Comment by Twirrim
6 days ago
I've been finding it very practical to run the 35B-A3B model on an 8GB RTX 3050, it's pretty responsive and doing a good job of the coding tasks I've thrown at it. I need to grab the freshly updated models, the older one seems to occasionally get stuck in a loop with tool use, which they suggest they've fixed.
I guess you are doing offloading to system RAM? What tokens per second do you get? I've got an old gaming laptop with a RTX 3060, sounds like it could work well as a local inference server.
I'm getting about 15-20 tok/s with a 128k context window using the Q3_K_S version.
For running the server:
In the article, they claim up to 25t/s for the LARGEST model with a 24GB VRAM card.
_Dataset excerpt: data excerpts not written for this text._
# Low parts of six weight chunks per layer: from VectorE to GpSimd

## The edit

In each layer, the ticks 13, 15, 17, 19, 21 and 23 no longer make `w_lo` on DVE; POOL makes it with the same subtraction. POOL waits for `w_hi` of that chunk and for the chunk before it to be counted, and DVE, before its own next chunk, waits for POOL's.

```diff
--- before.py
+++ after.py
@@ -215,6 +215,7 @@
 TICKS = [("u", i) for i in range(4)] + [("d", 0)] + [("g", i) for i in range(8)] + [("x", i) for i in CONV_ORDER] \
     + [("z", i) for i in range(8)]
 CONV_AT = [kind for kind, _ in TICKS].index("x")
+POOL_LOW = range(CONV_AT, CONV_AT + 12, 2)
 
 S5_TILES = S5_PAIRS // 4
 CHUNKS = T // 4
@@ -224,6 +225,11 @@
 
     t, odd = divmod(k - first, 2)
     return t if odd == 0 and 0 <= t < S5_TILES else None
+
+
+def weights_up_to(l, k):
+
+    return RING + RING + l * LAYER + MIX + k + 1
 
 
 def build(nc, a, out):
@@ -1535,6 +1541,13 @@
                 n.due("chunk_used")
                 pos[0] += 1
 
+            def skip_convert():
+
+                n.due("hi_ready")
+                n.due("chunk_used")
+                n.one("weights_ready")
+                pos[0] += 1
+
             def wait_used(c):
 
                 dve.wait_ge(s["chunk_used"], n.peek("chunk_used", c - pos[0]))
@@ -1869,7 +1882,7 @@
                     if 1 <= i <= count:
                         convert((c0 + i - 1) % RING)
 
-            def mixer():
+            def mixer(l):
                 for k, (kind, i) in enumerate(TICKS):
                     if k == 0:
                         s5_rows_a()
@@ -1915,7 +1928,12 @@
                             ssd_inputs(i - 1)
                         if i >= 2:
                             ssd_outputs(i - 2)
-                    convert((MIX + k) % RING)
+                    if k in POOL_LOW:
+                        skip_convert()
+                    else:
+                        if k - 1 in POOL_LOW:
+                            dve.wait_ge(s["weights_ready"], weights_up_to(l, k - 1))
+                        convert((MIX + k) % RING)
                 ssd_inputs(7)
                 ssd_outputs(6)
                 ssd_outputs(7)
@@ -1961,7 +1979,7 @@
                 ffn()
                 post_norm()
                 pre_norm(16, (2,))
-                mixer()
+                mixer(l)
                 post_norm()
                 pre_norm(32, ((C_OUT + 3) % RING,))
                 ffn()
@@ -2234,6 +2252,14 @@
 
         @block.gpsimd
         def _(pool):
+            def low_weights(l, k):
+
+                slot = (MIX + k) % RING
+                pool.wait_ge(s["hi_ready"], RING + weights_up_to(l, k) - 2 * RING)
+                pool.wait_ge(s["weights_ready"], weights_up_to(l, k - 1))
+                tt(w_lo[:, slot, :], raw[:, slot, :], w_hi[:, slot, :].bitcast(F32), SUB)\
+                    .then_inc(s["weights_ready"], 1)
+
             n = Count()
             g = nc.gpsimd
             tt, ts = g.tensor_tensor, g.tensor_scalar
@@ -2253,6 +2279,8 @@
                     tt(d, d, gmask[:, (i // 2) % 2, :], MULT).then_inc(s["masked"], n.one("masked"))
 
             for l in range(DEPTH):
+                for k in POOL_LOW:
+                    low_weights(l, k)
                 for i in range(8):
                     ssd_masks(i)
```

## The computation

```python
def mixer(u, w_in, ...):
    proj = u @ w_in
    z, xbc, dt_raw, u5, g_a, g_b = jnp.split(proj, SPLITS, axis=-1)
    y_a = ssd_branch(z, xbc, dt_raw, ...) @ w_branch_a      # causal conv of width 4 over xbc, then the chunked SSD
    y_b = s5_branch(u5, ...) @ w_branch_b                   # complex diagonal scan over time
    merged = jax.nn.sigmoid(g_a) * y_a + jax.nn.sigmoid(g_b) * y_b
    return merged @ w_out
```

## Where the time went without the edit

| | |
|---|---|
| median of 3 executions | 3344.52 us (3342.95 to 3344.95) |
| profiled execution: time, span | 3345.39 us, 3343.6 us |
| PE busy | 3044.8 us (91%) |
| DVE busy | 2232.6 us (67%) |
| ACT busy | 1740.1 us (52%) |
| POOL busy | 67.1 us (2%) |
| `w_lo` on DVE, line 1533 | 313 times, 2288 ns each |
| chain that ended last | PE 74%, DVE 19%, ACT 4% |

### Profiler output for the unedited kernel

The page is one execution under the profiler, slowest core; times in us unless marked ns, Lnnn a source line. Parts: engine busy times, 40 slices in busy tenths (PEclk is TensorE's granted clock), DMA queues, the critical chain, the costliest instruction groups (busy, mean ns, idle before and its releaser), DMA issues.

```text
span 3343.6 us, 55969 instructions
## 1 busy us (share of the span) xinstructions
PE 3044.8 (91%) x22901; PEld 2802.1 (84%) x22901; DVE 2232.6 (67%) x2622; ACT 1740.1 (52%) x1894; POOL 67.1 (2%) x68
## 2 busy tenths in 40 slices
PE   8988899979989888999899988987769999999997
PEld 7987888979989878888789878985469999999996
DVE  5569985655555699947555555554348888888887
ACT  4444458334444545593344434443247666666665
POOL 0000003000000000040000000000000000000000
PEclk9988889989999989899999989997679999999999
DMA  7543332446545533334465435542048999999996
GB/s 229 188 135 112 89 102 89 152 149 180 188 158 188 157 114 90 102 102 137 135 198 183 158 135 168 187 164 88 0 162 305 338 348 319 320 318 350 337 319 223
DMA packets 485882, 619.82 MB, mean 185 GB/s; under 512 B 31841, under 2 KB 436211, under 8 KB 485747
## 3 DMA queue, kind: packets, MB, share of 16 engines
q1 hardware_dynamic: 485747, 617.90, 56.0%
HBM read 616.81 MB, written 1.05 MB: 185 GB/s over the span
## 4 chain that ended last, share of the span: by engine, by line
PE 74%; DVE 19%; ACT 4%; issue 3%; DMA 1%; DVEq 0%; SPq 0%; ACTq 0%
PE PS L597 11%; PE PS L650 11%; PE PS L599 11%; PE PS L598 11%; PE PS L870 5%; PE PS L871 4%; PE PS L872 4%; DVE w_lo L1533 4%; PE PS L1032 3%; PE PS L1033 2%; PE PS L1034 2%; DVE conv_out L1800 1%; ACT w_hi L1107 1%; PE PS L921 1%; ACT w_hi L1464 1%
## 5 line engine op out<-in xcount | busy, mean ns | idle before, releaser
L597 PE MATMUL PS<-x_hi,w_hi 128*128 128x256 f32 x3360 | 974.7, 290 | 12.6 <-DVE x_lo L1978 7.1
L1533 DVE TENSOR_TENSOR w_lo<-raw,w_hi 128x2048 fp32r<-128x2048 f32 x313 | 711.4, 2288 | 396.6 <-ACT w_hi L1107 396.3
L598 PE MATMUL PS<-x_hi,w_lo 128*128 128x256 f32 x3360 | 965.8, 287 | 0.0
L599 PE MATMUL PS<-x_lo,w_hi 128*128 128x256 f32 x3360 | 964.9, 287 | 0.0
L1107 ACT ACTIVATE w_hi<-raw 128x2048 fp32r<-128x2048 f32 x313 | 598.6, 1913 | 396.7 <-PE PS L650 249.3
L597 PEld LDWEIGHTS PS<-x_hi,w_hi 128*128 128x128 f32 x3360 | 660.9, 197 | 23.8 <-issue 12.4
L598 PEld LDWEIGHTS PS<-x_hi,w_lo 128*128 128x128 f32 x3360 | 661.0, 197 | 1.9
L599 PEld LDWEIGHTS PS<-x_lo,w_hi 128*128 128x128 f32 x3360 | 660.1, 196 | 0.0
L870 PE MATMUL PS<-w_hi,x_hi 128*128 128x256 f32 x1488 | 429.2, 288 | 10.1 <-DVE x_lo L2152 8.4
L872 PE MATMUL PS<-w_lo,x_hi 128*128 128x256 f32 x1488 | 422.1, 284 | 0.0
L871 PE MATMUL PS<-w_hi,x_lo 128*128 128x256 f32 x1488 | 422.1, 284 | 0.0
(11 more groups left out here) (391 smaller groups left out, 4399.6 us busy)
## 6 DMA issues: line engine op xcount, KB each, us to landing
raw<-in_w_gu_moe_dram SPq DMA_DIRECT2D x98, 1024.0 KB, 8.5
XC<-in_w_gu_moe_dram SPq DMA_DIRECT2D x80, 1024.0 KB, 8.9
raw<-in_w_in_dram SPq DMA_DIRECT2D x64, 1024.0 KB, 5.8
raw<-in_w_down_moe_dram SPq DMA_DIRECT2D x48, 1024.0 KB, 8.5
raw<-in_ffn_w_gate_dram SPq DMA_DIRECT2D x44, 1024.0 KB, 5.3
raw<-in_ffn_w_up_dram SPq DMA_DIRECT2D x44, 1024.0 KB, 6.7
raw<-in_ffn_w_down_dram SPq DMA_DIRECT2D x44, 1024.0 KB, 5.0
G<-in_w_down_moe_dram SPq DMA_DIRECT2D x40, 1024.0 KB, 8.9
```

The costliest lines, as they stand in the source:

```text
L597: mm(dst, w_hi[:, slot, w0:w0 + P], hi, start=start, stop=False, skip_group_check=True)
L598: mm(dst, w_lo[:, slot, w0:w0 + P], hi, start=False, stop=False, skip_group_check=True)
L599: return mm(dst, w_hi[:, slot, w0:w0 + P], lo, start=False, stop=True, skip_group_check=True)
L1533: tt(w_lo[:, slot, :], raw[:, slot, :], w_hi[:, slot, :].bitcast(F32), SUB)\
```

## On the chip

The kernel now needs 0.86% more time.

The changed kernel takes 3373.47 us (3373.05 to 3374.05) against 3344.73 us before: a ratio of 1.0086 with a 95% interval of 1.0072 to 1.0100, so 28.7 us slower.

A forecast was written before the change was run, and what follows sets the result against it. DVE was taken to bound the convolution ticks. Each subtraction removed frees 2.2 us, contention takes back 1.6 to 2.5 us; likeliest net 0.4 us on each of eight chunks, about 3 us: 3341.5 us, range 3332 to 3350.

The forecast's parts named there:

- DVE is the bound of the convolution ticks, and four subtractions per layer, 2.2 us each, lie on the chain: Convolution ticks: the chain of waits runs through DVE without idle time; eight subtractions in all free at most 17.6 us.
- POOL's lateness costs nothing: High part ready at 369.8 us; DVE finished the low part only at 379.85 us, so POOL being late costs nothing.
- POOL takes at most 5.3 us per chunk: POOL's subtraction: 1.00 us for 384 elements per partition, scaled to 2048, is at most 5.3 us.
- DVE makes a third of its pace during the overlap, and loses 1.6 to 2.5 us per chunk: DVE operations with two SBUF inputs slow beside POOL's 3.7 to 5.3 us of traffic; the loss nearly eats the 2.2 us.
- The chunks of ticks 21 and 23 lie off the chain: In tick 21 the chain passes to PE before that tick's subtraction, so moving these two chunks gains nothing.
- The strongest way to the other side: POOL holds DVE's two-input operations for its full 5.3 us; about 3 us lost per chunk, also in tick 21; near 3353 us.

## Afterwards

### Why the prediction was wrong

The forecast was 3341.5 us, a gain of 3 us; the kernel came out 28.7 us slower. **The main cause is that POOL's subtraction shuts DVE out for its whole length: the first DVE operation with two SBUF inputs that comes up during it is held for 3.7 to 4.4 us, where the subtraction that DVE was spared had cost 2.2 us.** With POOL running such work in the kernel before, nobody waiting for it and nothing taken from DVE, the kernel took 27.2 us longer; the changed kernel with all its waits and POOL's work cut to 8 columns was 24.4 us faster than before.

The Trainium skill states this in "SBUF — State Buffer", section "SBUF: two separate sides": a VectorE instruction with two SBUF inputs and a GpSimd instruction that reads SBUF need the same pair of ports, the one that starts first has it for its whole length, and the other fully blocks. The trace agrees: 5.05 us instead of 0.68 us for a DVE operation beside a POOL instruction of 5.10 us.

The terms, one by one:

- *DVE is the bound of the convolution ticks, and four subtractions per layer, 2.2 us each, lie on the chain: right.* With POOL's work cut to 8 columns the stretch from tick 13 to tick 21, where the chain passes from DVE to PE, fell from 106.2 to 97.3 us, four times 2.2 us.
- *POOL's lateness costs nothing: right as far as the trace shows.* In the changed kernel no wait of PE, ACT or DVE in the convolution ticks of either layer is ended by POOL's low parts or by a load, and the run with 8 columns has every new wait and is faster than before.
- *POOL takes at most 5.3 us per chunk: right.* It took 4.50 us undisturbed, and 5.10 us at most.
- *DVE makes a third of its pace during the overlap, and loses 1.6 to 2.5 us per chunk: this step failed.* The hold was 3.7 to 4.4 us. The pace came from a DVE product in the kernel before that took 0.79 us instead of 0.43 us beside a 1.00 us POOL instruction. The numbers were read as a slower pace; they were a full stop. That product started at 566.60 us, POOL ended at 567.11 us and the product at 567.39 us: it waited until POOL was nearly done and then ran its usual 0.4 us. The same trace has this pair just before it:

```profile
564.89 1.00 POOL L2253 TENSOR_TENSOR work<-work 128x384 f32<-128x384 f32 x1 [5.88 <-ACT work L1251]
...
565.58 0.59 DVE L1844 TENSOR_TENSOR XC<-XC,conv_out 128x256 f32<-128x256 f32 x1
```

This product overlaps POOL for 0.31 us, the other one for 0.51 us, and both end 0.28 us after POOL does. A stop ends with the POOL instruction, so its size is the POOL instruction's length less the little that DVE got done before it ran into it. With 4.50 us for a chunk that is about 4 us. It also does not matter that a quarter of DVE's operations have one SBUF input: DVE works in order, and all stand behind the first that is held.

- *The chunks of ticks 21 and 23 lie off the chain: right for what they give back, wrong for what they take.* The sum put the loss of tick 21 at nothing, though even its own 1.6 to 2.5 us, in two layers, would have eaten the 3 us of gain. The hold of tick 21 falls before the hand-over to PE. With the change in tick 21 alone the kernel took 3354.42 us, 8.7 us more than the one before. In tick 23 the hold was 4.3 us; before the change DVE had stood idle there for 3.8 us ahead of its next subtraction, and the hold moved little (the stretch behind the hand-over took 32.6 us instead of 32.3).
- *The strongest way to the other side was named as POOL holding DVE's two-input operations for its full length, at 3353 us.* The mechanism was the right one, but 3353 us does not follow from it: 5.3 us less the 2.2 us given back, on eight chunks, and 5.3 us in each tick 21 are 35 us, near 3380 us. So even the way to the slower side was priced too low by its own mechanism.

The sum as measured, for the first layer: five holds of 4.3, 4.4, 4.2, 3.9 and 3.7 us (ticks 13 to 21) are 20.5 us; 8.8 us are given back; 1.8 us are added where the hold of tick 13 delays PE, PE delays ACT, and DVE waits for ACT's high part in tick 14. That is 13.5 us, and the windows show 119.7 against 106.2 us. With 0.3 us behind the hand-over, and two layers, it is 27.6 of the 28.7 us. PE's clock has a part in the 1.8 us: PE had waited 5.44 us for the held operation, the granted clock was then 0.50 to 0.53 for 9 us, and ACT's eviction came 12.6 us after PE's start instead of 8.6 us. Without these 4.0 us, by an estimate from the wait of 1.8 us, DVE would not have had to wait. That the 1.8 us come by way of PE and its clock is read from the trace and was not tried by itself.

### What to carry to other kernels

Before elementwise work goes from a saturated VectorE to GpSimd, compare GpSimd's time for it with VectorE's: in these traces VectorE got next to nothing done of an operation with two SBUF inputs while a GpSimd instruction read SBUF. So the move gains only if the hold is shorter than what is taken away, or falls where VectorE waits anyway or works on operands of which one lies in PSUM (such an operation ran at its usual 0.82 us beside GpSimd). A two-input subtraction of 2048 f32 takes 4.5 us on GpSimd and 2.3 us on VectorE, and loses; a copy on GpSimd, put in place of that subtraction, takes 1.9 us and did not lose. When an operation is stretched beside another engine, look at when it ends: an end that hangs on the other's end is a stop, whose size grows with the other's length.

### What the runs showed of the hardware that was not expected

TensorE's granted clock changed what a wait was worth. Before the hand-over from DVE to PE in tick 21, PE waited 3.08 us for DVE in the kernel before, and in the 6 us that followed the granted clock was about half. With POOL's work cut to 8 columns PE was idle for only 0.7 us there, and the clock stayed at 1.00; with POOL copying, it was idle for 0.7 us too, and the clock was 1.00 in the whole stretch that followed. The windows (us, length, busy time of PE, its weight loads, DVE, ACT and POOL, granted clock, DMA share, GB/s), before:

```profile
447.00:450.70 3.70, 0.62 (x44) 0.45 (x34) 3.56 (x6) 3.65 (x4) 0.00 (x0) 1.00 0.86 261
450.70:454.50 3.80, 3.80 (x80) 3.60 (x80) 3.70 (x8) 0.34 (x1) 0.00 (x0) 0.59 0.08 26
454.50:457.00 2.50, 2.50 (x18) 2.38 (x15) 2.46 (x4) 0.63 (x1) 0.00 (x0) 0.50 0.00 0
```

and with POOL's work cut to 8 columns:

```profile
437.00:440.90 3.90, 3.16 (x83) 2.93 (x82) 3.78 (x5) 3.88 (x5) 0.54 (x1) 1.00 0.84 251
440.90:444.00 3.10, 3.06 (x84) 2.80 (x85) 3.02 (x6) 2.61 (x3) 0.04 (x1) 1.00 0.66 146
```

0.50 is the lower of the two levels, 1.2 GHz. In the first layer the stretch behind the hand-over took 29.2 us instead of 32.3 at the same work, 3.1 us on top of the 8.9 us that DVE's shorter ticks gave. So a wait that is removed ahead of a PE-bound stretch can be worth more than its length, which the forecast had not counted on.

Need a lot of RAM obviously
Can you give an example of some coding tasks? I had no idea local was that good.
Changed into a directory recently and fired up the qwen code CLI and gave it two prompts: "so what's this then?" - to which it had a good summary across stack and product, and then "think you can find something todo in the TODO?" - and while I was busy in Claude Code on another project, it neatly finished three HTML & CSS tasks - that I had been procrastinating on for weeks.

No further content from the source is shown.